Audio Classification Example

This Python code snippet demonstrates how to train an audio segment classifier using WAV files organized into folders (each representing a different class), and then use the trained classifier to categorize an unknown audio WAV file.

from pyAudioAnalysis import audioTrainTest as aT
aT.extract_features_and_train(["classifierData/music","classifierData/speech"], 1.0, 1.0, aT.shortTermWindow, aT.shortTermStep, "svm", "svmSMtemp", False)
aT.file_classification("data/doremi.wav", "svmSMtemp","svm")

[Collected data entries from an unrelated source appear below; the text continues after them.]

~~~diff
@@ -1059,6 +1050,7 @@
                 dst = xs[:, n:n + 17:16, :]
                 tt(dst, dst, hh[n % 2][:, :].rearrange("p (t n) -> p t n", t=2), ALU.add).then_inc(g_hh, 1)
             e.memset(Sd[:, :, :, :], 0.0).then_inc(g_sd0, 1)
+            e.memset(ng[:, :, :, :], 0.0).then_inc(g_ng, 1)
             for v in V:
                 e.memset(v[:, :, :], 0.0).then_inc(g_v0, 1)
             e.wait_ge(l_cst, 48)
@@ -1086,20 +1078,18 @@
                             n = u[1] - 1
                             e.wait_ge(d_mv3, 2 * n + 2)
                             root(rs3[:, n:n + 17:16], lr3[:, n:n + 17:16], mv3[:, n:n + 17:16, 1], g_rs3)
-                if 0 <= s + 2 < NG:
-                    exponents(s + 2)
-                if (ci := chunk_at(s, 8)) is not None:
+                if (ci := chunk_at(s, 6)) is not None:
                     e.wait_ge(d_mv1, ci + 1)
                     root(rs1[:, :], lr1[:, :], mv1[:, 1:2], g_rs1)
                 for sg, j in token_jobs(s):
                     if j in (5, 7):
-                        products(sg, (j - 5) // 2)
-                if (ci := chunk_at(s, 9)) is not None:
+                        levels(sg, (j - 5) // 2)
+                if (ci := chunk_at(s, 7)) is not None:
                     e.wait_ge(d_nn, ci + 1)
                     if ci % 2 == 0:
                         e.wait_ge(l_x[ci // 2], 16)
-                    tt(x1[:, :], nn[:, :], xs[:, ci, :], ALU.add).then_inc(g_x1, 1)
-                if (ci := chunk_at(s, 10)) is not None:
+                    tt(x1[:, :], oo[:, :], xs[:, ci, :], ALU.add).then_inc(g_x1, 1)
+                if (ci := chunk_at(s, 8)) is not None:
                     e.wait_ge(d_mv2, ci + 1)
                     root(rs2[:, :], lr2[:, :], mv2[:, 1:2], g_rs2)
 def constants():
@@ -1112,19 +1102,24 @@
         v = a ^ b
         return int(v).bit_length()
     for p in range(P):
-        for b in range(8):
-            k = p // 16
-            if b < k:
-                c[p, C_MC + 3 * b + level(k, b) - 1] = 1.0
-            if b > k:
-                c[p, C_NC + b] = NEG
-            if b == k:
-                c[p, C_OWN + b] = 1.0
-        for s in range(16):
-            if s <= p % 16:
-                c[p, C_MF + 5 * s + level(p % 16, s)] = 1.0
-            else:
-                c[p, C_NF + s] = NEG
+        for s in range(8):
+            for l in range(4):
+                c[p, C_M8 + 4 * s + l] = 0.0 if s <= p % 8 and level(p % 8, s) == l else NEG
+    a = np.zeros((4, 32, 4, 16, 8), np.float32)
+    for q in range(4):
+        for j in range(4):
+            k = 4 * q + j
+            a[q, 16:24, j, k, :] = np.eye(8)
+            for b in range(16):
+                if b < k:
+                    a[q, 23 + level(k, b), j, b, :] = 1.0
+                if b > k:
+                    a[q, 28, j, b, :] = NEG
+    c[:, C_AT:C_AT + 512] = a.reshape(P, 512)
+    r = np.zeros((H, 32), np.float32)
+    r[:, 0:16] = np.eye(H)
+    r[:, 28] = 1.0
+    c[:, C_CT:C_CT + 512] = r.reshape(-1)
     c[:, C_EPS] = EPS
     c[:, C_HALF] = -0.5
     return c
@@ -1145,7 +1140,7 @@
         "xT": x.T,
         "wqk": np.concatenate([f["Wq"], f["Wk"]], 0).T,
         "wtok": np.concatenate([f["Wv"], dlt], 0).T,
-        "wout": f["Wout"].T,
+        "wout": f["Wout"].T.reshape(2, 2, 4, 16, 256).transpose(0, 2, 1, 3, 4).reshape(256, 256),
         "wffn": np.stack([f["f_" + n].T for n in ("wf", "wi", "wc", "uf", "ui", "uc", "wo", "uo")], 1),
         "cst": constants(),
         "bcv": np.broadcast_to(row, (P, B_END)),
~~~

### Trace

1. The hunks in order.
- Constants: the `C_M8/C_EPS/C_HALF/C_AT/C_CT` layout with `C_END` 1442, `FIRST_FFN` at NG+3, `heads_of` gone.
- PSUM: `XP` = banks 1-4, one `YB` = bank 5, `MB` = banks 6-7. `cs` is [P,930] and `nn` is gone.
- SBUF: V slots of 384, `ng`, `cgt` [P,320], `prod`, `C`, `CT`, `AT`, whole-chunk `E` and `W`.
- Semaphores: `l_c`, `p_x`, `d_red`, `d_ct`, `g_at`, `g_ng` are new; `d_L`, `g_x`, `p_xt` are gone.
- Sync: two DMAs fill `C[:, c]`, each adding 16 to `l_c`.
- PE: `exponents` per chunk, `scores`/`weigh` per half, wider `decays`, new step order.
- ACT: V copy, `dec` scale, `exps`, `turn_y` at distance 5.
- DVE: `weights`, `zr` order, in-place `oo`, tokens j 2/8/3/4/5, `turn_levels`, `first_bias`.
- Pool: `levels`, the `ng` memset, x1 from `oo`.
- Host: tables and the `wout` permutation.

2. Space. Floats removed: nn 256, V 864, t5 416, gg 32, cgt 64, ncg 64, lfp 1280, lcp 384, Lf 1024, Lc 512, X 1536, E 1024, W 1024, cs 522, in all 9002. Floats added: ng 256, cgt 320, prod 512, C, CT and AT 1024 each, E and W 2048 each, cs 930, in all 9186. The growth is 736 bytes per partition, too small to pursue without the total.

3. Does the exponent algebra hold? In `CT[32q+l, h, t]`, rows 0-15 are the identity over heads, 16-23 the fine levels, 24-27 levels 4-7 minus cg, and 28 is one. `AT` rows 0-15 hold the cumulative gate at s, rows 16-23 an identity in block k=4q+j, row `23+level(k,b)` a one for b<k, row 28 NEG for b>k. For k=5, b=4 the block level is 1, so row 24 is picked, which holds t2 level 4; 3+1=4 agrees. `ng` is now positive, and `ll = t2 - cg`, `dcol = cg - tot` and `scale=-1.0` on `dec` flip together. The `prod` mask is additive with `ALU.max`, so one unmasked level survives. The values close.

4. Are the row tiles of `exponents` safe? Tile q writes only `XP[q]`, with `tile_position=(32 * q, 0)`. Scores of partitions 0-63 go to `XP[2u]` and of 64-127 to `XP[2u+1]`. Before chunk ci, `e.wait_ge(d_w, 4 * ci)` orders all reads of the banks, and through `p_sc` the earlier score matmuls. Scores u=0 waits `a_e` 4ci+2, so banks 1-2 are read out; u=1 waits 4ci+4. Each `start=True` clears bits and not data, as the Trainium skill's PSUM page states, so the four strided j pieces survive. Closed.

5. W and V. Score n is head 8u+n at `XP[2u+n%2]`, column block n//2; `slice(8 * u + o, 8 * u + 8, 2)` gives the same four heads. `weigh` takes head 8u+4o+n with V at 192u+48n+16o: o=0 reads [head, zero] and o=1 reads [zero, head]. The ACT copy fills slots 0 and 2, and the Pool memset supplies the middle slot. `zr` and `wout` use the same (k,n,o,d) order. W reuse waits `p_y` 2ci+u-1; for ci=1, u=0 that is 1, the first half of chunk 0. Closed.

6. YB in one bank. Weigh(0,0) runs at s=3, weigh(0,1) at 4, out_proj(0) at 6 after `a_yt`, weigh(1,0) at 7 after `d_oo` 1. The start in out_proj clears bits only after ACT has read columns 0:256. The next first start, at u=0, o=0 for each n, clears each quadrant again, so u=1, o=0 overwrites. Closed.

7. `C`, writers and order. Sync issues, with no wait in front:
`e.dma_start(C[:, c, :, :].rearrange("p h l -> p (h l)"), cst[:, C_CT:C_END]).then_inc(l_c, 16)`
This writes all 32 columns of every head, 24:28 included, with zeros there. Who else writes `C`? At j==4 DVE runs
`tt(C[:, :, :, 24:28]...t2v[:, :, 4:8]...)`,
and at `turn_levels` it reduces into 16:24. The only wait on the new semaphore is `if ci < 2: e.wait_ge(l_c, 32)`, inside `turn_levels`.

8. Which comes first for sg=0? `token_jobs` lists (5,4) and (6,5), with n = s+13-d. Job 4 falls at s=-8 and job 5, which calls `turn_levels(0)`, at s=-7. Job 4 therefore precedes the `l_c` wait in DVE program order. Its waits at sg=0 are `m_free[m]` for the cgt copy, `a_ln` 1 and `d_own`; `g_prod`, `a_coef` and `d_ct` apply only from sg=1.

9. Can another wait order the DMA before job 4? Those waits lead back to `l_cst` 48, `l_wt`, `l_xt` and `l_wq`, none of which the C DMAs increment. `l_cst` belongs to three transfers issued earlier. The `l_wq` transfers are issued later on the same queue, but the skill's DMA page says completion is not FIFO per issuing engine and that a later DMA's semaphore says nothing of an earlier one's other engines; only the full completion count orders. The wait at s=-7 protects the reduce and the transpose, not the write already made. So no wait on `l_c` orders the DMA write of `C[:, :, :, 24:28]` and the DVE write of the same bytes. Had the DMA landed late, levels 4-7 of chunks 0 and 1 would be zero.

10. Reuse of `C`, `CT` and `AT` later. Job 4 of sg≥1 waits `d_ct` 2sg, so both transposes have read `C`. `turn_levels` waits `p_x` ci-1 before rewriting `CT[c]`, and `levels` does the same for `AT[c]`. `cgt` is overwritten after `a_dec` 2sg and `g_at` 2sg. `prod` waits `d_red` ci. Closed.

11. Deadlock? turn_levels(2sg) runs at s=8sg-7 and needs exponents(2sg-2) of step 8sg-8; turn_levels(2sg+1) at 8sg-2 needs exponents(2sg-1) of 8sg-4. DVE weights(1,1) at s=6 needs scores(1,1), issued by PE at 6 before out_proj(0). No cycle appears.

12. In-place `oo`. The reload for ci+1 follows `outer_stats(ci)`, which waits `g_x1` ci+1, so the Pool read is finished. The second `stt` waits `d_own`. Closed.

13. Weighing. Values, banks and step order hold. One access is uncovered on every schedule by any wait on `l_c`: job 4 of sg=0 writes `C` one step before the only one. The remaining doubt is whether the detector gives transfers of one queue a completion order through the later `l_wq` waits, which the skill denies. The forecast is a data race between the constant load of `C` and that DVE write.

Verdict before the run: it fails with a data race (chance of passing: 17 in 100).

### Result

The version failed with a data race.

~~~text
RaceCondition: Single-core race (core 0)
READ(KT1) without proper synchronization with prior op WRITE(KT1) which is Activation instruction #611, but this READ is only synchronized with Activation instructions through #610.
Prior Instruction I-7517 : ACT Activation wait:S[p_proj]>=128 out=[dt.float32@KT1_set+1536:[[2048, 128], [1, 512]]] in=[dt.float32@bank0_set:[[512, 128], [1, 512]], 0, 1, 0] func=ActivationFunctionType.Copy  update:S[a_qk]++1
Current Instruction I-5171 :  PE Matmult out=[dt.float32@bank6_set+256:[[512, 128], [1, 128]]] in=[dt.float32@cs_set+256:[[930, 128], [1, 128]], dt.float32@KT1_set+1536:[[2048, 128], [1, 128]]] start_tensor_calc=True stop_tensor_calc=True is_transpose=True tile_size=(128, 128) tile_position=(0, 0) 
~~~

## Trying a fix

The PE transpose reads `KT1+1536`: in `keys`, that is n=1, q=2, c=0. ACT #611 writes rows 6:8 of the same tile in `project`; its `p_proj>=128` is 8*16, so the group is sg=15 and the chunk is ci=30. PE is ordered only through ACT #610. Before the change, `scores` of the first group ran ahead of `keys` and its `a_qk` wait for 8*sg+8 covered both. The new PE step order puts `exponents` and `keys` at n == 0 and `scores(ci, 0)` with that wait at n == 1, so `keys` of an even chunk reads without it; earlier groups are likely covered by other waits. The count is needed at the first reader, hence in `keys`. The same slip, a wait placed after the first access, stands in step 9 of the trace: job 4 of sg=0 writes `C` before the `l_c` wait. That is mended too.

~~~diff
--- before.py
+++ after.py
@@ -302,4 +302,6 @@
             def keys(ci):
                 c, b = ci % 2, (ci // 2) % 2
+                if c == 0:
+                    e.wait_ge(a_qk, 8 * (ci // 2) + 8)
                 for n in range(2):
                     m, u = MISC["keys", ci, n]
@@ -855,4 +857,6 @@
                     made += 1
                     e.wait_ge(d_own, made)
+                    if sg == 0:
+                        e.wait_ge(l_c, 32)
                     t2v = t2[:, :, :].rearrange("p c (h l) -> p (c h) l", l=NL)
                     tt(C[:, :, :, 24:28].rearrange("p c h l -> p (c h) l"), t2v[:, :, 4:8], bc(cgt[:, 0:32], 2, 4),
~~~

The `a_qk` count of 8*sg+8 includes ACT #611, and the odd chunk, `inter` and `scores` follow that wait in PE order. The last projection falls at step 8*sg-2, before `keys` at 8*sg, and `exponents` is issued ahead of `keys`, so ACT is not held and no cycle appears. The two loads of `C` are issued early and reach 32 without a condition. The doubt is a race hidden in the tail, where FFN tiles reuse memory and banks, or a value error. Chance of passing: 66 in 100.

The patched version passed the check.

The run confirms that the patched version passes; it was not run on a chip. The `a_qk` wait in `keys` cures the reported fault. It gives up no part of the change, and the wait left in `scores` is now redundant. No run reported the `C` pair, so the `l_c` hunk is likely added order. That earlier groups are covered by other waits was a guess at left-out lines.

The result of the classification would be similar to: (0.0, array([ 0.90156761, 0.09843239]), ['music', 'speech'])

Command-Line Usage

For command-line enthusiasts, pyAudioAnalysis provides direct access to its features. For instance, to extract the spectrogram of an audio signal stored in a WAV file, you can use:

python audioAnalysis.py fileSpectrogram -i data/doremi.wav

For more detailed examples and comprehensive tutorials, refer to the official pyAudioAnalysis Wiki.

Why Use pyAudioAnalysis

pyAudioAnalysis stands out as a robust choice for audio analysis due to several key advantages:

Comprehensive Functionality: It covers a broad spectrum of audio analysis tasks, from basic feature extraction to advanced machine learning applications like classification, segmentation, and regression, all within a single library.
Ease of Use: The library is designed with user-friendliness in mind, offering simple Python wrappers and extensive command-line support, making it accessible to both beginners and experienced developers.
Machine Learning Integration: It seamlessly integrates various machine learning models, allowing users to train, evaluate, and deploy classifiers and regression models for diverse audio-related problems.
Active Development and Rich Resources: The project is actively maintained, as evidenced by recent news and updates. It also provides a wealth of documentation, including a detailed wiki and several insightful articles, to guide users.
Open-Source and Extensible: Being an open-source project, pyAudioAnalysis is freely available, encouraging community contributions and allowing for customization and extension to suit specific research or application needs.